2016-01-14 11:45 GMT+09:00 Kentaro Iizuka <[email protected]>:
> Hello
>
> David and Subutai's post are convincing.
>
> Your question
>> What does the term "UniformLink" mean?
> You can find UniformLink implementation in nupic.core repository.
> https://github.com/numenta/nupic.core/blob/master/src/test/unit/engine/UniformLinkPolicyTest.cpp
>
> Best regards.
>
> 2016-01-14 10:44 GMT+09:00 Subutai Ahmad <[email protected]>:
>> Hi all,
>>
>> David's summary is spot-on.  Let me add a bit more color:
>>
>> From an API standpoint, the Network API can fully support hierarchies in the
>> sense that you can chain together regions that send output to higher level
>> regions. Each region is responsible for deciding what should be sent to the
>> next level. The OPF (which is built on top of the Network API) does not
>> really support hierarchy - the OPF currently supports a very restricted set
>> of models such as our streaming anomaly detection and prediction models.
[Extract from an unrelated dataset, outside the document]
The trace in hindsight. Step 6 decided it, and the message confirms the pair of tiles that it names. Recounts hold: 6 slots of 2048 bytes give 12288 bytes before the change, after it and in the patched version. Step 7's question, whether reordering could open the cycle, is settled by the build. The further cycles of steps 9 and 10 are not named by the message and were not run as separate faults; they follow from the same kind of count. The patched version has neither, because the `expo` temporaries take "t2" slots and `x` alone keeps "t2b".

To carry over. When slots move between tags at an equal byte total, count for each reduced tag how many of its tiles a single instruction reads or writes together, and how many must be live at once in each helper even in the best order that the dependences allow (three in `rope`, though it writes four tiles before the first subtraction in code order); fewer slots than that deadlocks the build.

>> You can also bypass the Network API and just chain together low-level
>> algorithm classes yourself.
>>
>> But that is a coding thing and has little to do with algorithms and theory.
>> It's unclear if simply stacking the existing algorithms will do any good (it
>> probably won't). Within our research group we are actively trying to
>> understand and implement hierarchies (and temporal pooling) the same way it
>> is done in cortex. You can see some of our work described here [1]. However
>> we tend to be pretty methodical. We are trying to do things the "right way"
>> and validate algorithms every step of the way. The link below is our third
>> (fourth? fifth?) attempt at hierarchies and we're still not happy with it.
>> We are not even 100% sure exactly what we want from hierarchies - we often
>> revisit this in our internal discussions and Jeff has discussed some his
>> thoughts on the mailing list.
>>
>> I think it would be great if members of the community wanted to do research
>> in this area. I think there is a lot of low-hanging fruit here - much can be
>> accomplished before the full theory is in place. The mailing list
>> nupic-theory would be the best place to discuss the algorithm stuff.
>>
>> --Subutai
>>
>> [1]
>> https://github.com/numenta/nupic.research/wiki/Overview-of-the-Temporal-Pooler
>>
>> On Wed, Jan 13, 2016 at 9:49 AM, cogmission (David Ray)
>> <[email protected]> wrote:
>>>
>>> Nice work Sebastian!
>>>
>>> I agree, Hierarchy as a concept is very important to neocortex emulation,
>>> and to my knowledge Numenta has not released and is still working on an
>>> implementation of this feature. The make-shift "hierarchies" that can be
>>> composed using repeated combinations of the current algorithms are not
>>> "true" hierarchies in the HTM sense (ascending regional constructs). This
>>> being the case, for the time being repeated layers may not be as useful
>>> (depending on your application of course), as they will be when the
>>> hierarchy is actually part of the algorithm.
>>>
>>> Cheers,
>>> David
>>>
>>> On Wed, Jan 13, 2016 at 11:35 AM, Sebastián Narváez <[email protected]>
>>> wrote:
>>>>
>>>> I had the same problem as you, and implemented a Layer class to play
>>>> easly with different combinations of the Nupic modules (encoders, sps and
>>>> tms). You can check it out here:
>>>>
>>>> https://github.com/larvasapiens/htm-teul/tree/master/Learning
>>>>
>>>> However, from my experiments, a one-level network
>>>> (encoder->sp->tm->classifier) works better than a multi-level hierarchical
>>>> approach with the current implementation of nupic. Or maybe I didn't used
>>>> the correct parameters for my experiments.
>>>>
>>>> On Wed, Jan 13, 2016 at 11:43 AM, cogmission (David Ray)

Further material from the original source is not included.